OKDIARIO-19/09/2020 06:50.

Tras las medidas restrictivas adoptadas por la Comunidad de Madrid en ocho municipios y seis distritos de la capital de España para intentar frenar la pandemia -se verán afectadas 850.000 personas de 37 zonas con más de 1.000 contagios por cada 100.000 habitantes-, Podemos busca desesperadamente un estallido social utilizando el falaz argumento de que el Gobierno de Isabel Díaz Ayuso ha condenado a las localidades y barrios obreros, víctimas del «apartheid para los pobres» de un Ejecutivo que les ha abandonado a su suerte. Es la estrategia de la extrema izquierda: agitar e incendiar las calles de las zonas afectadas sirviéndose del mantra de que la gestión del PP les ha condenado a una suerte de gueto por razones de clase. El sectarismo de Podemos es repugnante, pero forma parte del manual clásico de la extrema izquierda: aprovechar las restricciones decretadas por Díaz Ayuso para instrumentalizar la crisis sanitaria y desenterrar la lucha de clases.

Obsérvese que Podemos cumple el papel de brazo ejecutor, mientras que el PSOE se erige inductor de una estrategia en la que el socialcomunismo gobernante se reparte los cometidos a seguir. Pedro Sánchez abandona a su suerte a la Comunidad de Madrid, le niega el pan y la sal y trata de mover la silla de Isabel Díaz Ayuso amagando con una moción de censura que sirve de calvo de cultivo para generar un clima de tensión social extremo. Sánchez prende la mecha e Iglesias incendia las calles a través de la movilización de las asociaciones y colectivos afines. Eso es lo que ha ocurrido y lo que va a ocurrir con carácter inmediato.

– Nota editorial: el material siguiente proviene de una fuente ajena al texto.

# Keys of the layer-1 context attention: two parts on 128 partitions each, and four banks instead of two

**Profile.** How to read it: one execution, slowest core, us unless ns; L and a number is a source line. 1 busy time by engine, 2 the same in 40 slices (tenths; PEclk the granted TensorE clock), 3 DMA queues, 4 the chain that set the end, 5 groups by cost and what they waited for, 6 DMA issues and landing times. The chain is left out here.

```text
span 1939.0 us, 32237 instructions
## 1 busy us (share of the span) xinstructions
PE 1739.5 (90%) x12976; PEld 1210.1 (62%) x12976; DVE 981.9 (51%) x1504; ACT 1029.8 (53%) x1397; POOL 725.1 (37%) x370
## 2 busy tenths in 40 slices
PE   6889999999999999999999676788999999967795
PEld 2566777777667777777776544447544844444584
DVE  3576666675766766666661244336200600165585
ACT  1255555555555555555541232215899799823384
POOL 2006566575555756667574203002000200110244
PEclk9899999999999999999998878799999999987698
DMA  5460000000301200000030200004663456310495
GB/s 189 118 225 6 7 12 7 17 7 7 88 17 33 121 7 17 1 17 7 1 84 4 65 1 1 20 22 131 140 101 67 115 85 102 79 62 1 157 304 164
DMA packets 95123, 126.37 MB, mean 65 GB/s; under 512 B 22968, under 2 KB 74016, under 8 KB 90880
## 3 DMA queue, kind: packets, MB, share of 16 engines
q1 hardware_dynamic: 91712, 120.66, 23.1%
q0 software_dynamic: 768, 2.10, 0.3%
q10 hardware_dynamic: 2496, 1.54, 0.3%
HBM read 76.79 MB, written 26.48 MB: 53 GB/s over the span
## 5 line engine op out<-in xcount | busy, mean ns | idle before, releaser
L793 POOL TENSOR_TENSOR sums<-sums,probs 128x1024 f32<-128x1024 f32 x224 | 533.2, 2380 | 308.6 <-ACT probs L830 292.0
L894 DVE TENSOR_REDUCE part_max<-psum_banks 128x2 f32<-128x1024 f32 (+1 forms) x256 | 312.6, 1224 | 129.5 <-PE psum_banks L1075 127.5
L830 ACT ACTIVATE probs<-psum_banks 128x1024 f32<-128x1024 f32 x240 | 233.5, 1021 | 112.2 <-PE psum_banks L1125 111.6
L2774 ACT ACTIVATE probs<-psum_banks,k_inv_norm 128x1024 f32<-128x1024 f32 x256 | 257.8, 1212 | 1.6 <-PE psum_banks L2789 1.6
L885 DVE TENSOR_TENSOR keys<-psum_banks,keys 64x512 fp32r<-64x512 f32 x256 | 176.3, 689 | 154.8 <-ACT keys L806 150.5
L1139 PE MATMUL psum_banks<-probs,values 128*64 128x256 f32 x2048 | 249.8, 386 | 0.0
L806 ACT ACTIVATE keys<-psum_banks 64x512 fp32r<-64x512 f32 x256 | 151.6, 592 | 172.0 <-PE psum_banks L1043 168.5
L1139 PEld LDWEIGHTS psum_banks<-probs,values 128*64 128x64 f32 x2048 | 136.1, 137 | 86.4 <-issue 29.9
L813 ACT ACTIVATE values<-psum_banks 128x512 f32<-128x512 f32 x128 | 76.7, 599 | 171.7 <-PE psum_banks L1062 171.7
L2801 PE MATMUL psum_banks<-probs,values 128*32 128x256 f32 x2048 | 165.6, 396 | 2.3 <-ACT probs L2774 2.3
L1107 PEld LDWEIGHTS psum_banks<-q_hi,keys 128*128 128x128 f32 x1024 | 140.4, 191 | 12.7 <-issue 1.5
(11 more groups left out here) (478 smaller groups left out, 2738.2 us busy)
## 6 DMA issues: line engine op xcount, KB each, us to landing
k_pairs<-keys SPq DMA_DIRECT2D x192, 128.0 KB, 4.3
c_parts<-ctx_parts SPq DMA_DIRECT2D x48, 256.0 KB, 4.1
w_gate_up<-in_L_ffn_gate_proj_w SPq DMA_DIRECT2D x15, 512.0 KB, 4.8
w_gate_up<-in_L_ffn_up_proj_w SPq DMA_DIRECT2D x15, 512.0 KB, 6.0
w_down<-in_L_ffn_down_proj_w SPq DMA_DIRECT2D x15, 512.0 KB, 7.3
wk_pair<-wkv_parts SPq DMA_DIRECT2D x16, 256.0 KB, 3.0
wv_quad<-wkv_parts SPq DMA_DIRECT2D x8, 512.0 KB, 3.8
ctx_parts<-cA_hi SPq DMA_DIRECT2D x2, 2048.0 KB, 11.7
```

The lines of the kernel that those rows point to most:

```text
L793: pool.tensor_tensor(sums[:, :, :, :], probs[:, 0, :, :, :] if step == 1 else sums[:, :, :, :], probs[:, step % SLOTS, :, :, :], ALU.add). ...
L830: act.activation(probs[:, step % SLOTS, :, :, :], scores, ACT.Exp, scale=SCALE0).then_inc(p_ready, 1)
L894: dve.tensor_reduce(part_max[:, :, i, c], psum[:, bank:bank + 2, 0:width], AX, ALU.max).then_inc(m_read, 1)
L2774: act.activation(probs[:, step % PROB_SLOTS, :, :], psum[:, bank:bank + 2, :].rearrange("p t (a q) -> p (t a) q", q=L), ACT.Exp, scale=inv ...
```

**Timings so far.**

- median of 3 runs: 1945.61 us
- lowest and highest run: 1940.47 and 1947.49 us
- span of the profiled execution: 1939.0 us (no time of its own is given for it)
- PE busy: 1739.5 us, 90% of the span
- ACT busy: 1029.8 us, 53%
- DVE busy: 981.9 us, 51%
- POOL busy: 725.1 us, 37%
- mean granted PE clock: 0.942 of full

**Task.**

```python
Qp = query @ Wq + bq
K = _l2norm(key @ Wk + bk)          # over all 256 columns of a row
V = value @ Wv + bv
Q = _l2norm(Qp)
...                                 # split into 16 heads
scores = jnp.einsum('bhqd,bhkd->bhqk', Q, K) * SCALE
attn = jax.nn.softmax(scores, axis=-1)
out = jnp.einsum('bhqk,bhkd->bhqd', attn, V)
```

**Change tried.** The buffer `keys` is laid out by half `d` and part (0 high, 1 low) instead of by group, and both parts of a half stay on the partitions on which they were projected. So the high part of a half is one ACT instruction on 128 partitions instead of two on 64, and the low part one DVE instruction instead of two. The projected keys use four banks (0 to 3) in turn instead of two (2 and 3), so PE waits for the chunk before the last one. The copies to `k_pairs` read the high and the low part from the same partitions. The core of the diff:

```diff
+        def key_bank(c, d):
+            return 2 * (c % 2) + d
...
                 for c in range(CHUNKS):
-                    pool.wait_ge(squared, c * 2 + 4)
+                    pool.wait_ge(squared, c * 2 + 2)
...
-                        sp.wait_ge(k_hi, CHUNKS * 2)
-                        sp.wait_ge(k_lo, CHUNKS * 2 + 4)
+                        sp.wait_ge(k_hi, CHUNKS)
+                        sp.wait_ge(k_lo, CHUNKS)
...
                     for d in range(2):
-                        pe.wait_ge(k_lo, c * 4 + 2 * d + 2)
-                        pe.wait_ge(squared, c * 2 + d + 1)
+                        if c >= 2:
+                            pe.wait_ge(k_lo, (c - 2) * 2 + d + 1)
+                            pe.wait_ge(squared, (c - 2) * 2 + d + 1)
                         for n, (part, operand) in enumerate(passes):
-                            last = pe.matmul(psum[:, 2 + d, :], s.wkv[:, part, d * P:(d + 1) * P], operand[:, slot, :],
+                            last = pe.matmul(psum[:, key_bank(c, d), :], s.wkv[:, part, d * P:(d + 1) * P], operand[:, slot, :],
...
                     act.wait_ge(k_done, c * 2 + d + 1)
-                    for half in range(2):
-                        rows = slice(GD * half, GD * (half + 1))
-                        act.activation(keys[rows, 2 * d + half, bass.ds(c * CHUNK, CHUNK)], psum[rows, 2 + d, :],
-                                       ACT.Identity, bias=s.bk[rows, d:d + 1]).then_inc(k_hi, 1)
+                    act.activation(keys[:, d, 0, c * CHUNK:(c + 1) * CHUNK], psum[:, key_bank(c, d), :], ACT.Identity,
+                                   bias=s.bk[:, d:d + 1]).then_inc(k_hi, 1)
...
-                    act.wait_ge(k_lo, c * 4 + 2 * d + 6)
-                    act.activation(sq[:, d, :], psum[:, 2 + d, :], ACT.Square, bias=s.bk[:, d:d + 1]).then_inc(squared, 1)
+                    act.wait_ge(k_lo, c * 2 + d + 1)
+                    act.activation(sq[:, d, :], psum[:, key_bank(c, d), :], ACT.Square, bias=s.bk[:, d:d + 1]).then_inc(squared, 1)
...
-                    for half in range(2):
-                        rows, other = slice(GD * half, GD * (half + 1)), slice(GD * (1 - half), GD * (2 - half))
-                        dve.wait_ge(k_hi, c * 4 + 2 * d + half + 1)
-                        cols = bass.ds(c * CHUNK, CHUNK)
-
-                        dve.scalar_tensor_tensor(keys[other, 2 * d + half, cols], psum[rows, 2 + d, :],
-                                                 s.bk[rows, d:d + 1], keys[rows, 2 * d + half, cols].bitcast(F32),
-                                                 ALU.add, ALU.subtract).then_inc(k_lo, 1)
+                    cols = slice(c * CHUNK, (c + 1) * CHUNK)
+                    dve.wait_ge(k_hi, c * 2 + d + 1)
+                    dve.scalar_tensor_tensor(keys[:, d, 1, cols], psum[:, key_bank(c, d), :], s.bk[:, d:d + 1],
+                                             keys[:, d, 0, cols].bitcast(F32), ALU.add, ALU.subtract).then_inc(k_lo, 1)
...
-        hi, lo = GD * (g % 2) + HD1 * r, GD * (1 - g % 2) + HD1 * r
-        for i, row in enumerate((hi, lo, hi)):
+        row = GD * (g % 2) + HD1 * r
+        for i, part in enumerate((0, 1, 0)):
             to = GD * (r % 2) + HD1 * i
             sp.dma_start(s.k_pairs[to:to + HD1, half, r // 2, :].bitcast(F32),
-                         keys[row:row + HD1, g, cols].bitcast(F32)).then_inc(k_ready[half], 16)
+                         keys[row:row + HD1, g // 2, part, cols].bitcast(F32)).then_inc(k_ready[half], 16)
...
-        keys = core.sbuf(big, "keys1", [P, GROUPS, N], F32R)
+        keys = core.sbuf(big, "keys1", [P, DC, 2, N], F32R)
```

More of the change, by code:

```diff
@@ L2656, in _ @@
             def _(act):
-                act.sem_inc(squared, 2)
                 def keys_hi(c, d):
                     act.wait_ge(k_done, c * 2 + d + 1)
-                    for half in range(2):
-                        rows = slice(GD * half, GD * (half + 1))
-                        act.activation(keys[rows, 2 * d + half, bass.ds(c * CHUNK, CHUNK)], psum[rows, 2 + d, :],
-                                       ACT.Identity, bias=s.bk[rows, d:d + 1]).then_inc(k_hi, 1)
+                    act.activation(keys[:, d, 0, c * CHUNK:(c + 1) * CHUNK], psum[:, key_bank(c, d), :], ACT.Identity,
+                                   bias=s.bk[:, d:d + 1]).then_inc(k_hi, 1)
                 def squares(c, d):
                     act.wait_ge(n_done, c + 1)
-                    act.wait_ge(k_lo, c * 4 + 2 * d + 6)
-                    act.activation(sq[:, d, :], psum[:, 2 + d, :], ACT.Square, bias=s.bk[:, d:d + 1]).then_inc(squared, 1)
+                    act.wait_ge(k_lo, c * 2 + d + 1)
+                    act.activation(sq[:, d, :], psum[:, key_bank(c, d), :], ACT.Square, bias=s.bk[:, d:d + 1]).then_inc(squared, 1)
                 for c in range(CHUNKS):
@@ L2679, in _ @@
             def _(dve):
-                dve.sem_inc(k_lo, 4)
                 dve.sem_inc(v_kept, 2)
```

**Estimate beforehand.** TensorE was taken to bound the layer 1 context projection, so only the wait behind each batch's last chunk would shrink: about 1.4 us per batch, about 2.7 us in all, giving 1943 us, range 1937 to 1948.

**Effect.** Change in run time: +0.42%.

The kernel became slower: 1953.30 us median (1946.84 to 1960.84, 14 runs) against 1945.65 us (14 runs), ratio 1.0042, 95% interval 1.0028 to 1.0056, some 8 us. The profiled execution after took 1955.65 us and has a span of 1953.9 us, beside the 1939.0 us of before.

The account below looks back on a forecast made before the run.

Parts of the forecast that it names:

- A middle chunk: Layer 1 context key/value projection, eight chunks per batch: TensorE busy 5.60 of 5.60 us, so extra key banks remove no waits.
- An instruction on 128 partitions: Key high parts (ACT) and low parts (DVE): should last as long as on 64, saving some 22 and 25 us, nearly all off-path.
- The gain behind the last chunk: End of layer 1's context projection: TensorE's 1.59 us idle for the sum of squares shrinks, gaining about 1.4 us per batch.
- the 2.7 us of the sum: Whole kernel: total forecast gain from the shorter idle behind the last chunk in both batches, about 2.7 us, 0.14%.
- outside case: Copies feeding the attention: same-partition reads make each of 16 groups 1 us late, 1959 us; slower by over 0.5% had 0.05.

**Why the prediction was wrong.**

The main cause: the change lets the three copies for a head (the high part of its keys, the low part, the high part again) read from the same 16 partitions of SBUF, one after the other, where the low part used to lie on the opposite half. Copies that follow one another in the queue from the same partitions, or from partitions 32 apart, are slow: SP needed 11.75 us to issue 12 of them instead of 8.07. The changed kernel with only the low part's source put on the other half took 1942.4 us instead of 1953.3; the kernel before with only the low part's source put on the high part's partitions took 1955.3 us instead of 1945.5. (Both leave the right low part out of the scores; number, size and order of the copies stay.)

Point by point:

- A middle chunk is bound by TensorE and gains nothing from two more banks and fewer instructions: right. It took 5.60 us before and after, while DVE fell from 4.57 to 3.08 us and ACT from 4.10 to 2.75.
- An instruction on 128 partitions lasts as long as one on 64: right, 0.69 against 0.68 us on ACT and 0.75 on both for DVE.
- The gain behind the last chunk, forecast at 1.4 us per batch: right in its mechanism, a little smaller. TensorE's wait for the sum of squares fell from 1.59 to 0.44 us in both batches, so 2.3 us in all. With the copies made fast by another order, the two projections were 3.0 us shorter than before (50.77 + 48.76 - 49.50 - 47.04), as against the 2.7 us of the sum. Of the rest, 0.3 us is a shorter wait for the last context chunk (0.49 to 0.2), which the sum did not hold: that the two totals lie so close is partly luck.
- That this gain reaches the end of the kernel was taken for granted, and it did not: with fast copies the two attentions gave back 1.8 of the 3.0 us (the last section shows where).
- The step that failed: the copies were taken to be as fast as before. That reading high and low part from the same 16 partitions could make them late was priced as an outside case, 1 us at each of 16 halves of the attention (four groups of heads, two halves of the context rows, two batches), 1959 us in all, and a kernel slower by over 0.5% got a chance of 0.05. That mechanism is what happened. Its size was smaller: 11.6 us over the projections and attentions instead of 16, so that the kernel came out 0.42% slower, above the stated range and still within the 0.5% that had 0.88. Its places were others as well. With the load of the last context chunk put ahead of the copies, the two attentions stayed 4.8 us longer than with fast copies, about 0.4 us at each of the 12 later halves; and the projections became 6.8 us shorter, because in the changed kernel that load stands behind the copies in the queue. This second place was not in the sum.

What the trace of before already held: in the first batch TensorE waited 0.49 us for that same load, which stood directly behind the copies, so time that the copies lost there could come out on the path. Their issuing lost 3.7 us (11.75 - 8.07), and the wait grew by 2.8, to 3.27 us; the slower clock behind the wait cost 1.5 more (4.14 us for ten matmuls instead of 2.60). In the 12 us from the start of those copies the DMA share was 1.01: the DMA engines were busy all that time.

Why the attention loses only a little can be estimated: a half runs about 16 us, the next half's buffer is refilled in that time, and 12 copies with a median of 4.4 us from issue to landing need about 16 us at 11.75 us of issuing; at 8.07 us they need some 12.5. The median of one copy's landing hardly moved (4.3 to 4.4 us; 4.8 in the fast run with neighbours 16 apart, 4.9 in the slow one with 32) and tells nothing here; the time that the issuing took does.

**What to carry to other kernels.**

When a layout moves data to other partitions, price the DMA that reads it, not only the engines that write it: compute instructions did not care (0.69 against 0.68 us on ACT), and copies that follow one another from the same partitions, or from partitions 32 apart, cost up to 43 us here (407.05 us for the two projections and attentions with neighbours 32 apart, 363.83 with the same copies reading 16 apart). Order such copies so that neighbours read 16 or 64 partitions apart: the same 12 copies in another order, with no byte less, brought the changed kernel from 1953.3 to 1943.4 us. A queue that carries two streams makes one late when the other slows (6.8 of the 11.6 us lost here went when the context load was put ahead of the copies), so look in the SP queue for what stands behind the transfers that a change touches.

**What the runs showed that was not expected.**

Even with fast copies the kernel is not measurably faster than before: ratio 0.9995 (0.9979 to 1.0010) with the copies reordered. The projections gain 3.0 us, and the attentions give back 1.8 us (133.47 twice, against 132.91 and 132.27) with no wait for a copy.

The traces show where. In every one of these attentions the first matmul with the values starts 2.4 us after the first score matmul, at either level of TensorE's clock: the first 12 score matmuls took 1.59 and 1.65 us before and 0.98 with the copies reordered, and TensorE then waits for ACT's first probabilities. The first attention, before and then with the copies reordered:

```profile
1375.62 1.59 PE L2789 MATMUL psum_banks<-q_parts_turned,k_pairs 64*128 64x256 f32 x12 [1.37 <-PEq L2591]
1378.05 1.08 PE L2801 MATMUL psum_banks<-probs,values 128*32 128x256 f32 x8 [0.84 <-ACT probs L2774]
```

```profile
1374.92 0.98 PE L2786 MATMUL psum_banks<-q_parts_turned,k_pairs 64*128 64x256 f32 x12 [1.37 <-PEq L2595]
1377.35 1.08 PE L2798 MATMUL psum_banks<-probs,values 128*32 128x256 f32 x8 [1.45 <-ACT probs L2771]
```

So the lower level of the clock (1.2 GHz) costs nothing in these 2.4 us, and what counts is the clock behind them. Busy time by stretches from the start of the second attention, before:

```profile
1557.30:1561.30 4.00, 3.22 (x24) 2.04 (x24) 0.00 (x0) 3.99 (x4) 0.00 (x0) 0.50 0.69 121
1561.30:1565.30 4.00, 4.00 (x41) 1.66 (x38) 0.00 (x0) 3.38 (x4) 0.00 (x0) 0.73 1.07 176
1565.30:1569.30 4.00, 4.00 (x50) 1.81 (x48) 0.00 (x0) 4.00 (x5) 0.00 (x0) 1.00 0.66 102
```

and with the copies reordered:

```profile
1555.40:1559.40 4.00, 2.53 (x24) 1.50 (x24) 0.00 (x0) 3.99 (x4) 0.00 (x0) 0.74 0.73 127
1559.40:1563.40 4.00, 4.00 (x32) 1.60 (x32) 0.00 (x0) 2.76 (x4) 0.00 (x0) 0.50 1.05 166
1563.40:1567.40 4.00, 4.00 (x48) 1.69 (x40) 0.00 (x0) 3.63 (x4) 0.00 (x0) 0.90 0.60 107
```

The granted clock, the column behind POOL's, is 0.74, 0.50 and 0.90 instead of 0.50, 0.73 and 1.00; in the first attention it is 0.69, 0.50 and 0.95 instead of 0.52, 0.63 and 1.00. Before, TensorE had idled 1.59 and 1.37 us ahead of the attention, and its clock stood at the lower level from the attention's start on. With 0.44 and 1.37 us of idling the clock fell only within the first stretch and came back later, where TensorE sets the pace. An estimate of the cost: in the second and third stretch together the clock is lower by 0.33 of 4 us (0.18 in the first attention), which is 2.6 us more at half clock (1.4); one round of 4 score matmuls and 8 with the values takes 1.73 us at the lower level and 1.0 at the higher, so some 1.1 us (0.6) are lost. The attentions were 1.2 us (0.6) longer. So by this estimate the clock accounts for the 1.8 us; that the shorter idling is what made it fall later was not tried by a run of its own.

Sánchez se erige en salvador de Madrid, acude a la Puerta del Sol a reunirse con Ayuso, a la que tratará de forzar a que solicite el estado de alarma, mientras Pablo Iglesias atiza las calles. Todo está perfectamente diseñado: el socialcomunismo se ha lanzado políticamente al cuello de Díaz Ayuso y no soltará a su presa hasta que no consiga su objetivo de hacerse con el poder en la Comunidad de Madrid.

R. 2º.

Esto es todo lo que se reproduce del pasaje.